The difference between SEIS and EIS
Both EIS or SEIS are available to new businesses. To qualify for SEIS, your company must be less than two years old, have no more than £200,000 in gross assets, less than 25 employees and not previously carried out a different trade. To quality for EIS, the business must have less than 250 employees and no more than £15 million in gross assets. Companies can raise up to £150,000 with SEIS, and up to £5 million with EIS.
How to get approved for EIS, SEIS or SITR
To take advantage of these schemes, businesses should first obtain something called Advance Assurance. This is essential an approval from HMRC that you qualify and will be able to use the scheme as long as you follow their conditions. In order to obtain Advance Assurance you will need to outline your plans for the future business in broad detail to enable HMRC to make a decision on whether your proposal will fulfill the EIS, SEIS or SITR eligibility criteria.
Once approved, you can let prospective investors know that their investment will include a refund from HMRC against tax paid in the year they make the investment to the company. If SEIS is used, investors could receive £5,000 back from HMRC for every £10,000 invested under SEIS. Of course as it’s a tax refund, your investors need to have had tax bills in excess of the refund. For EIS and SITR, investors could receive £3,000 back for every £10,000 invested. This fundamentally changes the investment decision for many people, and is a great way to convince investors.
Before you get started, you need to make sure that you are in a qualifying industry. A list of non qualifying trades can be found on the Government website here.
Applying for EIS, SEIS and SITR
Although you can apply for EIS on your own, it is usually a good investment to pay an experienced professional to help you with your application. As your investors typically make their investment decision assuming they will get tax credit, you definitely want to make sure your application gets approved. If not, you will have to explain that there is no tax credit to be obtained.

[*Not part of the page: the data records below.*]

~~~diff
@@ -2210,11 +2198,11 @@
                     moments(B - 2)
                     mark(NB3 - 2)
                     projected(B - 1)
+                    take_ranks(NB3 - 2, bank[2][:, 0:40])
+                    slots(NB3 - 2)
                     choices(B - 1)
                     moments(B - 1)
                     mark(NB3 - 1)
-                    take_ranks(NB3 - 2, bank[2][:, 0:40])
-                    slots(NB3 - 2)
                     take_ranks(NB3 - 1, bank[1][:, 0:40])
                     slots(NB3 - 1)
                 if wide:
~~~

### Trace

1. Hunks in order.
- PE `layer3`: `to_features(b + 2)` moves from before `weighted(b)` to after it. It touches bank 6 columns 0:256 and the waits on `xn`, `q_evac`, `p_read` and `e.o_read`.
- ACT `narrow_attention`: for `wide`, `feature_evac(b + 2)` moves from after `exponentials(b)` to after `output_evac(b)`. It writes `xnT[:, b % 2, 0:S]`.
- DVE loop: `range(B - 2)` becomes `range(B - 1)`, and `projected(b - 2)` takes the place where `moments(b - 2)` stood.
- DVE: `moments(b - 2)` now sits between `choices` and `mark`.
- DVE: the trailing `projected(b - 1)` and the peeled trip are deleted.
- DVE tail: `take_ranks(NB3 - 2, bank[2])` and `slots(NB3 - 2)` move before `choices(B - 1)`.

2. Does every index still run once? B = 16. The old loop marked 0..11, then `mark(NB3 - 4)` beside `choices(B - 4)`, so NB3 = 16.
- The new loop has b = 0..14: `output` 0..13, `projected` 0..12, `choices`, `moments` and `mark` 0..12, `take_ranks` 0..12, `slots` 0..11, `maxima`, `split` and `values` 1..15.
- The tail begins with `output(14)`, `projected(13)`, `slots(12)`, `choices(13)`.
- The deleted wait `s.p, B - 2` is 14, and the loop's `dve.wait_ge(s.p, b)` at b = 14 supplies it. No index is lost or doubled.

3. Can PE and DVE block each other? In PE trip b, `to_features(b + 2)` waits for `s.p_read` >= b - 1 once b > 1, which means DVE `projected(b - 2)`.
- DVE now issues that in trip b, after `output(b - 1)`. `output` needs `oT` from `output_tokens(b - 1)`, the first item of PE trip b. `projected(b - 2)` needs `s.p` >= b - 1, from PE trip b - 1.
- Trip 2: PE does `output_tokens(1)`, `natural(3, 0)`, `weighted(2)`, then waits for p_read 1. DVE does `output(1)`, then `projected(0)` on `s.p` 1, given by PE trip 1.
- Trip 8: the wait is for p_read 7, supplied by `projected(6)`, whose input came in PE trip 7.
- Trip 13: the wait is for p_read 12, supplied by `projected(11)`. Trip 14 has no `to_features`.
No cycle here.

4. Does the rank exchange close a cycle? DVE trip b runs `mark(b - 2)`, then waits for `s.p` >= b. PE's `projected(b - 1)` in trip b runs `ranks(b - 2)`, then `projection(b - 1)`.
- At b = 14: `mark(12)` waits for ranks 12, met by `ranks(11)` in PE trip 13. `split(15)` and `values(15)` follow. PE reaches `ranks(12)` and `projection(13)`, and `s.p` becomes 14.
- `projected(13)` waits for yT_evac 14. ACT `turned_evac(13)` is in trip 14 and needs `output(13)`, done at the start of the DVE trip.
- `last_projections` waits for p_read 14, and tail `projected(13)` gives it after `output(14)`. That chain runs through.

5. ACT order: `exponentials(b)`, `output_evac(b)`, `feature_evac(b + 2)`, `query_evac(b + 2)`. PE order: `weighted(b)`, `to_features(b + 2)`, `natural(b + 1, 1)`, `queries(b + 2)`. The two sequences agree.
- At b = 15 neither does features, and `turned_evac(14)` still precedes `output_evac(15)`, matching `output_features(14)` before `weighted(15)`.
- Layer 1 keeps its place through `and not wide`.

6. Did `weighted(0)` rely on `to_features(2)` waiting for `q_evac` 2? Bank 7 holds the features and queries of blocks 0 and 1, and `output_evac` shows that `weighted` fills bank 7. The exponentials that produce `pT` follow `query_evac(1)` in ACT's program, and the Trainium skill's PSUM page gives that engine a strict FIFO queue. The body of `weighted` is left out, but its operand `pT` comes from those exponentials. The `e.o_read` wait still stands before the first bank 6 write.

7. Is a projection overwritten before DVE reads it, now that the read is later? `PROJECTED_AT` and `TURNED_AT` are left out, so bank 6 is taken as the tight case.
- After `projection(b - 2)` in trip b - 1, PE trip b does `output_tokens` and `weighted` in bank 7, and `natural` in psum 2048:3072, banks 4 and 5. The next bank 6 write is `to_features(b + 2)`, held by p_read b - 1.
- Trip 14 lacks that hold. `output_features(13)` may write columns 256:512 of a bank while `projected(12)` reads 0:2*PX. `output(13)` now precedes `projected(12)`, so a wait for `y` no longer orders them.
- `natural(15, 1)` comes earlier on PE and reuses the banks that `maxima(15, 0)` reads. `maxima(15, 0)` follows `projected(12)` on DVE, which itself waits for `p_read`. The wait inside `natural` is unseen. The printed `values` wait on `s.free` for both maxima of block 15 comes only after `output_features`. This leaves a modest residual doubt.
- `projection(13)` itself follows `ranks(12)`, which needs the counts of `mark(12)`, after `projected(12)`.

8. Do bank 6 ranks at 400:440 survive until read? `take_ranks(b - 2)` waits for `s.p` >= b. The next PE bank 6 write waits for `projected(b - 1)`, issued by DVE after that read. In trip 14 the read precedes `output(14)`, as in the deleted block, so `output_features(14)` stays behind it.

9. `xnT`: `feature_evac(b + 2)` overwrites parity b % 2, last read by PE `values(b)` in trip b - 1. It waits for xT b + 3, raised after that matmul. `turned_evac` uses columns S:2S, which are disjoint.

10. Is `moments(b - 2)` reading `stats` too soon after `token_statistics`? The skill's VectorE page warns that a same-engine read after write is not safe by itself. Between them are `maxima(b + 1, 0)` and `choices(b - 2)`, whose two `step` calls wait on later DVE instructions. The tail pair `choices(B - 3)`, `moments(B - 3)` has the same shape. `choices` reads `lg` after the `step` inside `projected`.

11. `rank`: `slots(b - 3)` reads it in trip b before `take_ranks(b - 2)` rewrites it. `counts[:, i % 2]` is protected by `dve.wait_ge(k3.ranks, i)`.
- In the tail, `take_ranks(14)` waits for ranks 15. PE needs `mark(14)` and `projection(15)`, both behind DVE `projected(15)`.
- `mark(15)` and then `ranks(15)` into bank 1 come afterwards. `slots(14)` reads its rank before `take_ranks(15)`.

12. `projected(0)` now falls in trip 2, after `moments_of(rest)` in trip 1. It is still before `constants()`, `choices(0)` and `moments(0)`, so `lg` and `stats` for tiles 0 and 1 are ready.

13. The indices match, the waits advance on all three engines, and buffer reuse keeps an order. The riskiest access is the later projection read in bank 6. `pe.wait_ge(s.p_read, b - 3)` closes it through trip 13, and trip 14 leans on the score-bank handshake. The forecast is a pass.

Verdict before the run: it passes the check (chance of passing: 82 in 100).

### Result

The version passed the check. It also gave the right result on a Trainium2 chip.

After that you need to decide if you are seeking SEIS or EIS, or a combination of both. It’s common to raise the first £150,000 (the SEIS maximum amount) using SEIS and any further amounts using EIS.
Choosing how you raise capital for your business
There is no right or wrong way to raise capital. It all depends on the individual business. A service business might not need much funding at all, other than some hard work. A few sales early on, and you might have all the capital you need to get properly set up.
If you have a capital intensive business and it’s brand new, you might want to use a number of the options above. Perhaps you’re able to put some of your own money into the company. Further, you might want to give some equity away to raise additional funds. You might even have to top that up with some loans. The more capital you need to raise, the more complex the equation gets, and you’ll either need to do a lot of research independently, or seek help from a professional.
Before you start looking for funding options, or reaching out to investors or banks, make sure you make a plan. Find out exactly what you need, and go from there.